Research Reveals First Evidence of Bimusicalism in Untrained Listeners

January 11, 2010

( -- Music, like language, is affected by the mass cultural exchanges resulting from globalization. Bilingualism is increasing, and now a University of Arkansas researcher and her colleagues present the first evidence for bimusicalism in untrained music listeners.

“It is interesting that bimusicalism may be more prevalent than bilingualism, yet bimusicalism had not been studied in a laboratory setting,” said Elizabeth Margulis, who studies cognition at the University of Arkansas. The research is published in the current issue of Music Perception.

Margulis worked with colleagues Patrick C.M. Wong and Anil K. Roy of Northwestern University to devise and administer two experiments to reveal whether music listeners understand aspects of unfamiliar music from a different culture as well as they do the music of their own culture.

The researchers worked with volunteers in India and in the United States - people who were music listeners, not musicians, and who were familiar with music from their culture, but not from the other culture. They also tested another group in the United States who were not trained musicians but had experience listening to both Western and Indian music.

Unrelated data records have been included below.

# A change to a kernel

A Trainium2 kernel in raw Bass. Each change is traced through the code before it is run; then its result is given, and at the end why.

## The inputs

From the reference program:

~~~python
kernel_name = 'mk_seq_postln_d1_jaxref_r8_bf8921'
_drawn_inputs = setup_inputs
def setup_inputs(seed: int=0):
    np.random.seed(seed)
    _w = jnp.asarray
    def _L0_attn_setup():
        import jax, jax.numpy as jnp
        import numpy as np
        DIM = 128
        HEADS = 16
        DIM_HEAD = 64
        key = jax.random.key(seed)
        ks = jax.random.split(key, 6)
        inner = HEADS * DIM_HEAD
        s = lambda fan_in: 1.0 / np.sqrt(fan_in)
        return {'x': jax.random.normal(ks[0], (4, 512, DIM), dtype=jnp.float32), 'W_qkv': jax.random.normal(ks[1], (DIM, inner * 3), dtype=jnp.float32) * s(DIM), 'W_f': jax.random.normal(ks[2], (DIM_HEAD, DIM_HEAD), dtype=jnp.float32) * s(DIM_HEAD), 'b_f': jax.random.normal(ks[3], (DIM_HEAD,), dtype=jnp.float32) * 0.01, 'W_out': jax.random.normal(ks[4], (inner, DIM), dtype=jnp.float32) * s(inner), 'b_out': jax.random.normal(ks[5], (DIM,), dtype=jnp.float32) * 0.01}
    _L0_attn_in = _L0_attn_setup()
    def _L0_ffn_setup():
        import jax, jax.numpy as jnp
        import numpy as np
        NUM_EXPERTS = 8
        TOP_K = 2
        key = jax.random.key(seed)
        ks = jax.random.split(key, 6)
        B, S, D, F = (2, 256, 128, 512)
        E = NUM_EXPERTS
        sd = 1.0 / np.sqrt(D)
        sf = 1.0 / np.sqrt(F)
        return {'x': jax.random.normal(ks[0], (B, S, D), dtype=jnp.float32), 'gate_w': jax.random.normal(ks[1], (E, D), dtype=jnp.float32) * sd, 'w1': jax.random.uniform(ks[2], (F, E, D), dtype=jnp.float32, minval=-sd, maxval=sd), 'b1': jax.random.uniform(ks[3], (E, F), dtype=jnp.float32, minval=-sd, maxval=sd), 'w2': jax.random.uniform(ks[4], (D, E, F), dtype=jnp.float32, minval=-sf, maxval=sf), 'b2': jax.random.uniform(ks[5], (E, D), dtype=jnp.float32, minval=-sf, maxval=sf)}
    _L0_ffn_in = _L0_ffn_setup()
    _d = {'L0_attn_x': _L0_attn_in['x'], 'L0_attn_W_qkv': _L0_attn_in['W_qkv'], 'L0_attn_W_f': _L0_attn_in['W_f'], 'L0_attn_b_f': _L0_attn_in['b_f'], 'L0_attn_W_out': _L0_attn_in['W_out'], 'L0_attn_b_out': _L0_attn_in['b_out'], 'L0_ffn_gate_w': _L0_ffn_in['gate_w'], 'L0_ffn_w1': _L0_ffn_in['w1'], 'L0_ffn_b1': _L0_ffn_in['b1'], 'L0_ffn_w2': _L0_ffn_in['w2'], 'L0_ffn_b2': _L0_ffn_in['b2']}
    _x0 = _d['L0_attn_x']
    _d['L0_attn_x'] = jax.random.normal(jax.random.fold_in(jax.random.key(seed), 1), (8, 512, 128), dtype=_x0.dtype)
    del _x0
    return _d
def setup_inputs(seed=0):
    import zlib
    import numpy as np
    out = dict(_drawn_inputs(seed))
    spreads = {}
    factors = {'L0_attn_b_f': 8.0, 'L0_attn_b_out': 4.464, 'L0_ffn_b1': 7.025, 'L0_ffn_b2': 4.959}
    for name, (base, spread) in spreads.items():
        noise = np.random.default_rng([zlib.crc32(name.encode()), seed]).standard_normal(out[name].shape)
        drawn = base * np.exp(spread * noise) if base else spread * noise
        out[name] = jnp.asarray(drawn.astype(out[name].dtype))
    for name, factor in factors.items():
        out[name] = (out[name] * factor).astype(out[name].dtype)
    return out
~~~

First, the researchers tested - the ability to identify whether a music clip came from a previously heard symphony. Second, using snippets of music specifically composed for the project, they tested tension judgment, that is, the ability to sense a melody’s progression toward resolution or dissonance.

Not surprisingly, listeners showed more understanding for the music from their own culture when they had not heard another culture’s music. However, those listeners who had had significant exposure to both cultures’ music showed equal responses to music from either tradition.

“These research results provide a scaffolding for more research on bilingualism and bimusicalism,” Margulis said.

For example, the research cannot answer “whether one type of music exists as a ‘parasite’ of another type.” That is, does the knowledge of one type of music interfere with the brain’s processing of the other type of music, as has been seen in the processing of a second language?

The researchers also point to the need for further study “at this critical junction of globalization where few monocultural experiences of music remain and numerous multicultural experiences are emerging.”

Margulis plans to do more research using neuroimaging to see whether bimusicalism is similar in the brain to bilingualism. She’s interested in understanding how much music processing is “grafted on” to language processing.

Margulis is an associate professor of music in the J. William Fulbright College of Arts and Sciences at the University of Arkansas.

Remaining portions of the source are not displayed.